甜蜜的未生即死的语言
南方的冬天如同春天,小风轻寒,花自开落,空气里都是恋爱的气息,如此好天,正宜于讀诗。2015年的开卷阅读是穆旦的《诗八首》,这组诗作于1942年初春穆旦在西南联大时,时年24岁,正是光华四射的年龄。“静静地,我们拥抱在用言语能照明的世界里,而那未形成的黑暗是可怕的,那可能的和不可能的使我们沉迷。那窒息我们的,是甜蜜的未生即死的语言……”这组诗因印于金宇澄的《繁花》封底,所知者渐众。这是新诗里最有光芒的一首,我见之心喜,是因为诗里出现了那些日子我经常在想的一些词:“言语”“照明”“爱”“秩序”。这是一个怀爱之人说出的话,“从这自然底蜕变程序里,我却爱了一个暂时的你”。

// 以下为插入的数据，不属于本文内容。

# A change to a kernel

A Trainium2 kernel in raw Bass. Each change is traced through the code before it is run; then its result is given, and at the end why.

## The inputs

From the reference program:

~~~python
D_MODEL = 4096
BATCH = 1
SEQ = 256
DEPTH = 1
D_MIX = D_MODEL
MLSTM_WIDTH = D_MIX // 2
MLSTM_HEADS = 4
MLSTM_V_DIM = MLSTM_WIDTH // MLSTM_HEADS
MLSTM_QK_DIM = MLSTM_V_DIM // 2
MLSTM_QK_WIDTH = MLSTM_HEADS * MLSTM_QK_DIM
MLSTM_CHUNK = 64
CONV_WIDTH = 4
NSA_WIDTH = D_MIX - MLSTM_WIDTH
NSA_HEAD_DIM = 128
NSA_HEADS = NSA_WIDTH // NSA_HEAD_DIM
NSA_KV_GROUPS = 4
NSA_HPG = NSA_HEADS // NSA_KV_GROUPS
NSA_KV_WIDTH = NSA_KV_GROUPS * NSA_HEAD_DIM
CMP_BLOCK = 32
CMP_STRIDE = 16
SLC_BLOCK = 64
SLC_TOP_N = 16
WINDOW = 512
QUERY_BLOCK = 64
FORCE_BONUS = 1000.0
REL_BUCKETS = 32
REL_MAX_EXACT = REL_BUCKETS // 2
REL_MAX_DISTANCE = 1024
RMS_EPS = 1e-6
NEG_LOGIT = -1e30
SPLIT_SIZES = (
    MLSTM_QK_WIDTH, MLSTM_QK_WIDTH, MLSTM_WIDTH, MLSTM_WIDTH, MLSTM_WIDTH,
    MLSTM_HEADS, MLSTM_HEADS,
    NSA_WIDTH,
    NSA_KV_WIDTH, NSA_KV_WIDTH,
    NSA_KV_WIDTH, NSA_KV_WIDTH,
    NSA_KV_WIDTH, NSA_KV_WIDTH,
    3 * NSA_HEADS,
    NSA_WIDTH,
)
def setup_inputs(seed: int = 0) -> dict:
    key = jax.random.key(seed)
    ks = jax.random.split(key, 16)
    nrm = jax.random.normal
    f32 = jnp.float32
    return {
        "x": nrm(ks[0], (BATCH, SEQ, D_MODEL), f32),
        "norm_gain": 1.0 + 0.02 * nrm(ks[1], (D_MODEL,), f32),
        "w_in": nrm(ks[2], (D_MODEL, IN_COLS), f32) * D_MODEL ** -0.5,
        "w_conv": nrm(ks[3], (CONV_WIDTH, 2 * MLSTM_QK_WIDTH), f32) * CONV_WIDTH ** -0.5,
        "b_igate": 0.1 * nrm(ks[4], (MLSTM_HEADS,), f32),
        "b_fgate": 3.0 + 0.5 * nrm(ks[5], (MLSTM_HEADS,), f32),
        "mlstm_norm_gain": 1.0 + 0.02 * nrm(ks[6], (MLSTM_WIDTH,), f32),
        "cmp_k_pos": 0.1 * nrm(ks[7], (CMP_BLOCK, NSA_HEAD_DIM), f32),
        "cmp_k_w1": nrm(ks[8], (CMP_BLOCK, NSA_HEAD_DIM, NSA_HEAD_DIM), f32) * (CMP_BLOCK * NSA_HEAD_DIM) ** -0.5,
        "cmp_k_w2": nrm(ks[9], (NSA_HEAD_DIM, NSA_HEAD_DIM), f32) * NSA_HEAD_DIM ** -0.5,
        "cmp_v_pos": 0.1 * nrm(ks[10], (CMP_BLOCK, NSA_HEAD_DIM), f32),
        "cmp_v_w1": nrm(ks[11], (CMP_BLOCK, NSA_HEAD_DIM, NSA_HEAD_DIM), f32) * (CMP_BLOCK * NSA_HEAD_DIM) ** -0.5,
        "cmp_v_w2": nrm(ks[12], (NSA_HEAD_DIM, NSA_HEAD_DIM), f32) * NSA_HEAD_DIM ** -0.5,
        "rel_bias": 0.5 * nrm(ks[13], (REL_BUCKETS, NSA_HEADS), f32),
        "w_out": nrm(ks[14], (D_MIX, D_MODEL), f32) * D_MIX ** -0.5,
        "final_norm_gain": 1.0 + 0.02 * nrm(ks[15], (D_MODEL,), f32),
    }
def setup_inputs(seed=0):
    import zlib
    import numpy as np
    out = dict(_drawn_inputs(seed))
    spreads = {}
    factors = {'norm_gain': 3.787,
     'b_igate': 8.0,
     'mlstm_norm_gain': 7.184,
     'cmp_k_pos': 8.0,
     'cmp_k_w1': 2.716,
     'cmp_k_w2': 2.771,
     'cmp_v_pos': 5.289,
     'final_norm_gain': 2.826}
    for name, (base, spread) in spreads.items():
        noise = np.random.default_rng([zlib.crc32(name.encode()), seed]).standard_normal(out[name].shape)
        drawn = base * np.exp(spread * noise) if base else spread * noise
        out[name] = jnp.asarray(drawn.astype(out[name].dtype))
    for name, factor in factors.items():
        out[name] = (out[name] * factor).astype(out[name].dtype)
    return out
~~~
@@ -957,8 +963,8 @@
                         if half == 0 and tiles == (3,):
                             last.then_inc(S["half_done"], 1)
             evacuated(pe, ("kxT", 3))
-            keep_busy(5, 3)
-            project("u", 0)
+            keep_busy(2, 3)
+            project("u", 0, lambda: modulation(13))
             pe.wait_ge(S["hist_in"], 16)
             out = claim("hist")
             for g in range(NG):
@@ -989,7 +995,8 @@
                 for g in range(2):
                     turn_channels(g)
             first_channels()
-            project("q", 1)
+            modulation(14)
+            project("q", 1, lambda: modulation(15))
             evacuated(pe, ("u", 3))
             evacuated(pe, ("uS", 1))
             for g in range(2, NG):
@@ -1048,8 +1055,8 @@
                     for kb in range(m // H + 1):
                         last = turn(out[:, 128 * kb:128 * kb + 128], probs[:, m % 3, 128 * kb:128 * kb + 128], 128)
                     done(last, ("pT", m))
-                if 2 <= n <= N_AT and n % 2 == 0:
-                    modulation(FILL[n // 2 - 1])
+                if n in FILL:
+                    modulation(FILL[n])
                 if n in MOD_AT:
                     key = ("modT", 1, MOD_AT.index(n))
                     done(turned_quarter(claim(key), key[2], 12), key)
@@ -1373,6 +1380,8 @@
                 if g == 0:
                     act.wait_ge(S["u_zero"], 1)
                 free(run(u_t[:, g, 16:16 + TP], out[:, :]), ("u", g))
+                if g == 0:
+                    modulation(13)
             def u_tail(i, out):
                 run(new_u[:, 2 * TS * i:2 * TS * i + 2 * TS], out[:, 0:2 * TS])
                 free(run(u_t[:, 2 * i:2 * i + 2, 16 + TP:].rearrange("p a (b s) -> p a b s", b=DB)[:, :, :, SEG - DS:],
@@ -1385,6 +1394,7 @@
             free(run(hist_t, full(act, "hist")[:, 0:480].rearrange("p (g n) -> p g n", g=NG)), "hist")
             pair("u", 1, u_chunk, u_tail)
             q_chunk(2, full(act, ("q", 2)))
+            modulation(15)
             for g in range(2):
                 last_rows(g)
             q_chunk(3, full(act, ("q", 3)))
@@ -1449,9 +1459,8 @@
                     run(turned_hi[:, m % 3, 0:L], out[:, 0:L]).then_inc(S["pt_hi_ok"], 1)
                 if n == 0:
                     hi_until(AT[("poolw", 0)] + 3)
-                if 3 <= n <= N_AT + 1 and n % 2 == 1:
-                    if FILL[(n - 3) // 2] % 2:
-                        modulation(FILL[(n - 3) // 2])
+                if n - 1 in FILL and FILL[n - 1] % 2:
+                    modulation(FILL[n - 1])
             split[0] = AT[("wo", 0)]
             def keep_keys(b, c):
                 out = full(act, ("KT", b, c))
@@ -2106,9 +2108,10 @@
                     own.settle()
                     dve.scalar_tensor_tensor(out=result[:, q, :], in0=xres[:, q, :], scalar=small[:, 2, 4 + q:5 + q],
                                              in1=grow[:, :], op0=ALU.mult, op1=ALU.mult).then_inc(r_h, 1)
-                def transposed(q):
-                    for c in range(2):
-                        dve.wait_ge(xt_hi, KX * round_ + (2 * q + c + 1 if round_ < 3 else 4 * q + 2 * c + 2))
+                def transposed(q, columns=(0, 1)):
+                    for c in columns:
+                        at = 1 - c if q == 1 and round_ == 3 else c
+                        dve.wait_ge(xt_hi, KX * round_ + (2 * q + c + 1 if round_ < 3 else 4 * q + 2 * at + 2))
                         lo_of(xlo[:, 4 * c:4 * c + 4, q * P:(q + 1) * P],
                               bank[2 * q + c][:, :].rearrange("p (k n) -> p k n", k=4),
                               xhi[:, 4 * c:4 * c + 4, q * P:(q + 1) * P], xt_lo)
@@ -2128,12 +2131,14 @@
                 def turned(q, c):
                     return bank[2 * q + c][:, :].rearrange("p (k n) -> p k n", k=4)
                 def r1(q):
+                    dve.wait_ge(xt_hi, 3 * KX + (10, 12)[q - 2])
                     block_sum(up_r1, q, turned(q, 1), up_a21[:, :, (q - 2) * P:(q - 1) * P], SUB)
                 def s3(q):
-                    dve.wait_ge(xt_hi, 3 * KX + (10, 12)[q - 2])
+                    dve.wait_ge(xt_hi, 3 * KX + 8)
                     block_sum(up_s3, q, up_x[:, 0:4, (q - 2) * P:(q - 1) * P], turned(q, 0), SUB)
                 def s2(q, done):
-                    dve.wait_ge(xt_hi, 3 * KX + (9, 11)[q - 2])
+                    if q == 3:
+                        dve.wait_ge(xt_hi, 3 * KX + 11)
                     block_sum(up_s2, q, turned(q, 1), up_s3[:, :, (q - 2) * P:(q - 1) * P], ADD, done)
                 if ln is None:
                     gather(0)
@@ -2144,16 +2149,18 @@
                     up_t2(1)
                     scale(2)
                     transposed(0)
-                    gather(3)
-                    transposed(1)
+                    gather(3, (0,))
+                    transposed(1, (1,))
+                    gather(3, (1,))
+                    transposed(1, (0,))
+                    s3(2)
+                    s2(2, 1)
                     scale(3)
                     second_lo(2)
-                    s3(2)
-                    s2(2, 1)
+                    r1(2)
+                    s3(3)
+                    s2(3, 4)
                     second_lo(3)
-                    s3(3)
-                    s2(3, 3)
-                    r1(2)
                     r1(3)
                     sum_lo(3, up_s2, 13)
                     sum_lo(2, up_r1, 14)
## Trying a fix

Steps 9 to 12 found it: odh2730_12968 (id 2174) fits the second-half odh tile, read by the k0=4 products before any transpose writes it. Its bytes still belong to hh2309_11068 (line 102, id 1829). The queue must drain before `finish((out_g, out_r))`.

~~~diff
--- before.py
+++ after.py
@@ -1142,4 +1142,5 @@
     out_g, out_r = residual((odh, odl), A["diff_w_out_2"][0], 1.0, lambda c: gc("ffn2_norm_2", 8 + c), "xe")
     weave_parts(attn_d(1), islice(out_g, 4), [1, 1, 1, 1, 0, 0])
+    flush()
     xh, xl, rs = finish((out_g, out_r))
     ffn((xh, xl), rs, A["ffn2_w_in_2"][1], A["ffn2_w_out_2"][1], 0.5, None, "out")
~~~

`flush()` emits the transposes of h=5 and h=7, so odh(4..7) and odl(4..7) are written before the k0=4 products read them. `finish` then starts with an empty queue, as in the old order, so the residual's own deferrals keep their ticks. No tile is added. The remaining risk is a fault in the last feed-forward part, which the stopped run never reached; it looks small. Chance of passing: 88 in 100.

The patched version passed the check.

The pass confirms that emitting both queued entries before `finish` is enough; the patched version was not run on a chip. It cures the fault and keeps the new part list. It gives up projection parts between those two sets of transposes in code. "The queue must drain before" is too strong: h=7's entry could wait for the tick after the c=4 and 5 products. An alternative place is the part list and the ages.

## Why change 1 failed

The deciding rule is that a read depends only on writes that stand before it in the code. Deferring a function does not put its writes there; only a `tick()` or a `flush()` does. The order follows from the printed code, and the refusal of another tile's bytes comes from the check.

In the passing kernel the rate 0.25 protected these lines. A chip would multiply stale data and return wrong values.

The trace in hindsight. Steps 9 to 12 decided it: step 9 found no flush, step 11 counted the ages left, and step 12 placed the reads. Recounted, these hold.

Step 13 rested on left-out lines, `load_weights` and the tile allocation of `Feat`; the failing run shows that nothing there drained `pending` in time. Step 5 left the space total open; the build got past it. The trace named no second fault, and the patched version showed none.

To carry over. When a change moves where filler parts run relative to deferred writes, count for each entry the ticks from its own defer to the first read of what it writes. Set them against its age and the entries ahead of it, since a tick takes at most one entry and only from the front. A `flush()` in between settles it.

他说过往的影像里的你已不是你,并为之黯然神伤。其实我们所爱者,都是时光里一个“暂时的你”。所以我们写信、读信,都是为了让这一个“你”站在“言语能照明的世界里”,那个言语构成的世界,“它底幽灵笼罩,使我们游离,游进混乱的爱底自由和美丽”。可是我们向往的,更是在言语所不及的黑暗里——“你底年龄里小小的野兽,它和青草一样地呼吸,它带来你底颜色,芳香丰满,它要你疯狂在温暖的黑暗里……”
着 魔
年初坊间新书还不是很多,侦探小说依然是最大的遣兴读物,劳伦斯·布洛克《繁花落尽》的好感仍在,又读了《小城》。严格意义上,这不是一部侦探小说。他让凶手——一个在“9·11”死去了亲人的白人老头,在全书三分之一处就早早出了场。透过这个老人的眼睛来看纽约,这个城市是一个怪物,它需要生命的献祭,无数牺牲者的灵魂进入城市的躯体,让它变得更伟大也更丰富。